There is no standard recipe for how to obtain a better understanding of the organic
side of prehistoric material culture. An increased strategic focus on wetland and
underwater sites with good preservation of organic materials would help (e.g. Croes
1989). The development of better survey and excavation methods could also improve the
chances for finding and salvaging organic objects (e.g. Grøn and Hermand 2015; Grøn
et al. 2021, 2022b). It is necessary to thoroughly consider how much energy and money
should be invested in the investigation of Stone Age sites where only the lithic artefacts are
preserved, in contrast to sites with good organic preservation – and typically involving a
more expensive and relatively more time-consuming phase of processing, documentation
and preservation of finds.
On the theoretical front, there is also a need for a conceptual reorientation. It is
necessary to include the broad spectrum of signals related to organic material culture,
which is normally much more dynamic than the developments we are able to observe
in slowly ‘reacting’ knapped lithics. Since knapped lithics formed the basis for the
development of Stone Age archaeology, the focus on this aspect was understandable.

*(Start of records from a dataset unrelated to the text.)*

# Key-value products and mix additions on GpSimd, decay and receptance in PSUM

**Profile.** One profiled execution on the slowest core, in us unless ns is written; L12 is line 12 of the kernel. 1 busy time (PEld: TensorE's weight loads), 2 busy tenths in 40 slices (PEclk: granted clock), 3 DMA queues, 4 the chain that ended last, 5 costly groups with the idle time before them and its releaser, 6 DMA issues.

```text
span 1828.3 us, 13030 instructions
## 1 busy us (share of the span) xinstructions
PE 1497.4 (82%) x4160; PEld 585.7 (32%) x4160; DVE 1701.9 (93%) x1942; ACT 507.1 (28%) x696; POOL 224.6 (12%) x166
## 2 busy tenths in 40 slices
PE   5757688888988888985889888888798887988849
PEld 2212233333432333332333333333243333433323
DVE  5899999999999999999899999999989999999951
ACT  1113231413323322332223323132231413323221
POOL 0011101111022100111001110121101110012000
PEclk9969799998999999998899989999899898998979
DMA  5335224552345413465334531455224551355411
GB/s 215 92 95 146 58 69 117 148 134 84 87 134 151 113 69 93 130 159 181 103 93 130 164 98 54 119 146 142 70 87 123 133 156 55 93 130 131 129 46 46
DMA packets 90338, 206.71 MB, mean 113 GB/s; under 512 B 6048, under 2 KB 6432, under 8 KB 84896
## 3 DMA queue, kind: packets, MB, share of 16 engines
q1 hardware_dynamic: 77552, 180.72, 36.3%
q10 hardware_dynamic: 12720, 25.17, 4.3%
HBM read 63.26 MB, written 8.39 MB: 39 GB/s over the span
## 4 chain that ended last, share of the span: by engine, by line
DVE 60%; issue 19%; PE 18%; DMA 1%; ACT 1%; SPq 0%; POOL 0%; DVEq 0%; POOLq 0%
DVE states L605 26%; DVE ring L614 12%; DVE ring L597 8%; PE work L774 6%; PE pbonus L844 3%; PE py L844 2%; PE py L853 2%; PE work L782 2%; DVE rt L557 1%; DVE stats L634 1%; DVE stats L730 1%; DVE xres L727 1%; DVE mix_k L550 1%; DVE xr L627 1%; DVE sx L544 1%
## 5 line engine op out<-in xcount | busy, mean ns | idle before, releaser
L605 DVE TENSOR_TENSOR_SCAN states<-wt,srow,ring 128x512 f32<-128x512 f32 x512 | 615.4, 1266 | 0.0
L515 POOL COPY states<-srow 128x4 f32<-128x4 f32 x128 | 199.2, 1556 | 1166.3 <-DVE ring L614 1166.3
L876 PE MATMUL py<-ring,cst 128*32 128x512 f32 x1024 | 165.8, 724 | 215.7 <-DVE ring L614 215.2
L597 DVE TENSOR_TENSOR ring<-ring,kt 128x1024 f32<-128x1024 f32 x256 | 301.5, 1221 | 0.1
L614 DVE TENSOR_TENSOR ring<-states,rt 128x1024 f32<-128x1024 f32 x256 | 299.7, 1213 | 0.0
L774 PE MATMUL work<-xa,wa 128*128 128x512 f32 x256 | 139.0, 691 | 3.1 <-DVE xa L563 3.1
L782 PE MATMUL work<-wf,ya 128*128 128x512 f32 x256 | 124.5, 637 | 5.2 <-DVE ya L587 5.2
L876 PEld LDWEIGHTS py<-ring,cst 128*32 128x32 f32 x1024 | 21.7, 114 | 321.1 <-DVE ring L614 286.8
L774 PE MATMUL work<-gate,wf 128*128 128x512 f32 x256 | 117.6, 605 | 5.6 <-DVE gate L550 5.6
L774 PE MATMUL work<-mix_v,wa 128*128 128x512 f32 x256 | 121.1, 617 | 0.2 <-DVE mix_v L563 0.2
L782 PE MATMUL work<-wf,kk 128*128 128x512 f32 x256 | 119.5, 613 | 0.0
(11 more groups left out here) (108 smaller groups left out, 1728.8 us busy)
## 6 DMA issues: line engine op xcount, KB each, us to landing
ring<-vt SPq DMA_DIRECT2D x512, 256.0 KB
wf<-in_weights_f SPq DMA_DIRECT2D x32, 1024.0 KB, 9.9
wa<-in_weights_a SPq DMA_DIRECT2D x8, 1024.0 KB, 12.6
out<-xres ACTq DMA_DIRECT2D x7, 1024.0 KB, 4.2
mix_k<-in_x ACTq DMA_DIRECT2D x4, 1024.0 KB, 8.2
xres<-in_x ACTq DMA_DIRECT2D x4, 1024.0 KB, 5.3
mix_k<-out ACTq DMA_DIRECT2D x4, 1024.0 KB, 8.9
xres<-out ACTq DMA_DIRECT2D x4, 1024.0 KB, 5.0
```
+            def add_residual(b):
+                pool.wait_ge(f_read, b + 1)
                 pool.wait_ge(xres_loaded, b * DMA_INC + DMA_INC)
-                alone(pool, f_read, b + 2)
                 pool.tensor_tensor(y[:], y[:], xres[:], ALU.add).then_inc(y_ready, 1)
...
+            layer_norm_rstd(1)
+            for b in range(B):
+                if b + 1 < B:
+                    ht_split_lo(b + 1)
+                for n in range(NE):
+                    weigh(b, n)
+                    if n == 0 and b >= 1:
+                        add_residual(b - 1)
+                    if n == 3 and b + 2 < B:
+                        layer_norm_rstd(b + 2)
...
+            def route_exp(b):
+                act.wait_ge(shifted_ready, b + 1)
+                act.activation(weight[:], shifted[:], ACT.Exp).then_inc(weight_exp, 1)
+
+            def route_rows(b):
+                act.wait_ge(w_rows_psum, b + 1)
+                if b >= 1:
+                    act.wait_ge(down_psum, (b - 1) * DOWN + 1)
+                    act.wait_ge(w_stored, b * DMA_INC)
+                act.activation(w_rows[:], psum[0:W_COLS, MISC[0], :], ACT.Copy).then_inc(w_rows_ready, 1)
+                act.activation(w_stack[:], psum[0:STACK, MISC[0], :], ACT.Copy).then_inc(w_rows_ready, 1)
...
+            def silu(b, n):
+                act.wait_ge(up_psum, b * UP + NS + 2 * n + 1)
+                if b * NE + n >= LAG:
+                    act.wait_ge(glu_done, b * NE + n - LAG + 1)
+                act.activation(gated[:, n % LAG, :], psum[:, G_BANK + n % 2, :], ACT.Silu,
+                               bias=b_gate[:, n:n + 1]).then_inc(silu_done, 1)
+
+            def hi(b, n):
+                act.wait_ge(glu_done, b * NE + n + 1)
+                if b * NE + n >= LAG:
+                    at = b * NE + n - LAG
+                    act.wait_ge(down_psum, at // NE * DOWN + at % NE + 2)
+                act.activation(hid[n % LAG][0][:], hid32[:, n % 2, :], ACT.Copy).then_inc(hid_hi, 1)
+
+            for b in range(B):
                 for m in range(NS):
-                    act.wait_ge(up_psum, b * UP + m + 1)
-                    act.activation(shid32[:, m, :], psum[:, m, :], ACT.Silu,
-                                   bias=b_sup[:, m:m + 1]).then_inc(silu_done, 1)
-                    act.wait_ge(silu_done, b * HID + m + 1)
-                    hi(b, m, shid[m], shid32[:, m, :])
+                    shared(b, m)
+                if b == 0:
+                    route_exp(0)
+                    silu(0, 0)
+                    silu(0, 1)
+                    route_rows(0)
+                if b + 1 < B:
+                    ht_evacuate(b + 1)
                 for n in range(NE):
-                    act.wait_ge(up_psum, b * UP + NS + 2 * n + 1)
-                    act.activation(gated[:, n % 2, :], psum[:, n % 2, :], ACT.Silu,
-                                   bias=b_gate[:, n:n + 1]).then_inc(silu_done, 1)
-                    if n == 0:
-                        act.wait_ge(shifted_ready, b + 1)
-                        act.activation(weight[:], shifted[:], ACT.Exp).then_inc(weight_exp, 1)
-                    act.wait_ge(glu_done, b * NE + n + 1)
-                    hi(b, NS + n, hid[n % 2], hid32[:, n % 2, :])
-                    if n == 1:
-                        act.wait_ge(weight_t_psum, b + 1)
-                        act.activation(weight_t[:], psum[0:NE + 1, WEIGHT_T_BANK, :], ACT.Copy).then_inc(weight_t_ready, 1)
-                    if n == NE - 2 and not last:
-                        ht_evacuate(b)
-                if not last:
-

With the knowledge we have today, however, there is no valid excuse to maintain this
strong focus on the typology and technology of lithics, which in all probability were only a
relatively minor aspect of material culture, and therefore not a good indicator of either the
Cultural DyNaMICS IN StONE agE HuNtEr-gatHErErS: HIDDEN DIMENSIONS
17
interaction between different sociocultural groups or their internal cultural inventiveness
(e.g. Grøn et al. 2009).
Geographical modelling of zones with a high probability of Stone Age settlement, in
addition to a range of other serious methodological problems (e.g. Kamermans 2010; Grøn
et al. 2022a), tends to take as its starting point the topographical positions of known sites with
high lithic visibility but a lack of organic remains. The full range of archaeological evidence
needs to be taken into consideration, including landscape dynamics at different spatial and
temporal scales (Peeters 2007). The modelling of demographic features and processes in the
Stone Age cultures on the basis of radiocarbon dates, which itself has serious methodological
issues (e.g. Riede 2009), must also be seen as relatively meaningless in the absence of dates of
large numbers of ‘missing’ sites with low lithic visibility. The negative consequences of the
lack of data from the now-submerged areas, with their highly attractive coastal resources,
must, furthermore, be regarded as significant (Carleton and Groucutt 2020).
To conclude, it is necessary for Stone Age archaeology to cope with the difficult
task of finding ways of taking the ephemeral organic material culture of prehistoric
hunter-gatherers into account in a way that balances these organic materials with the
demonstrably less important knapped lithics.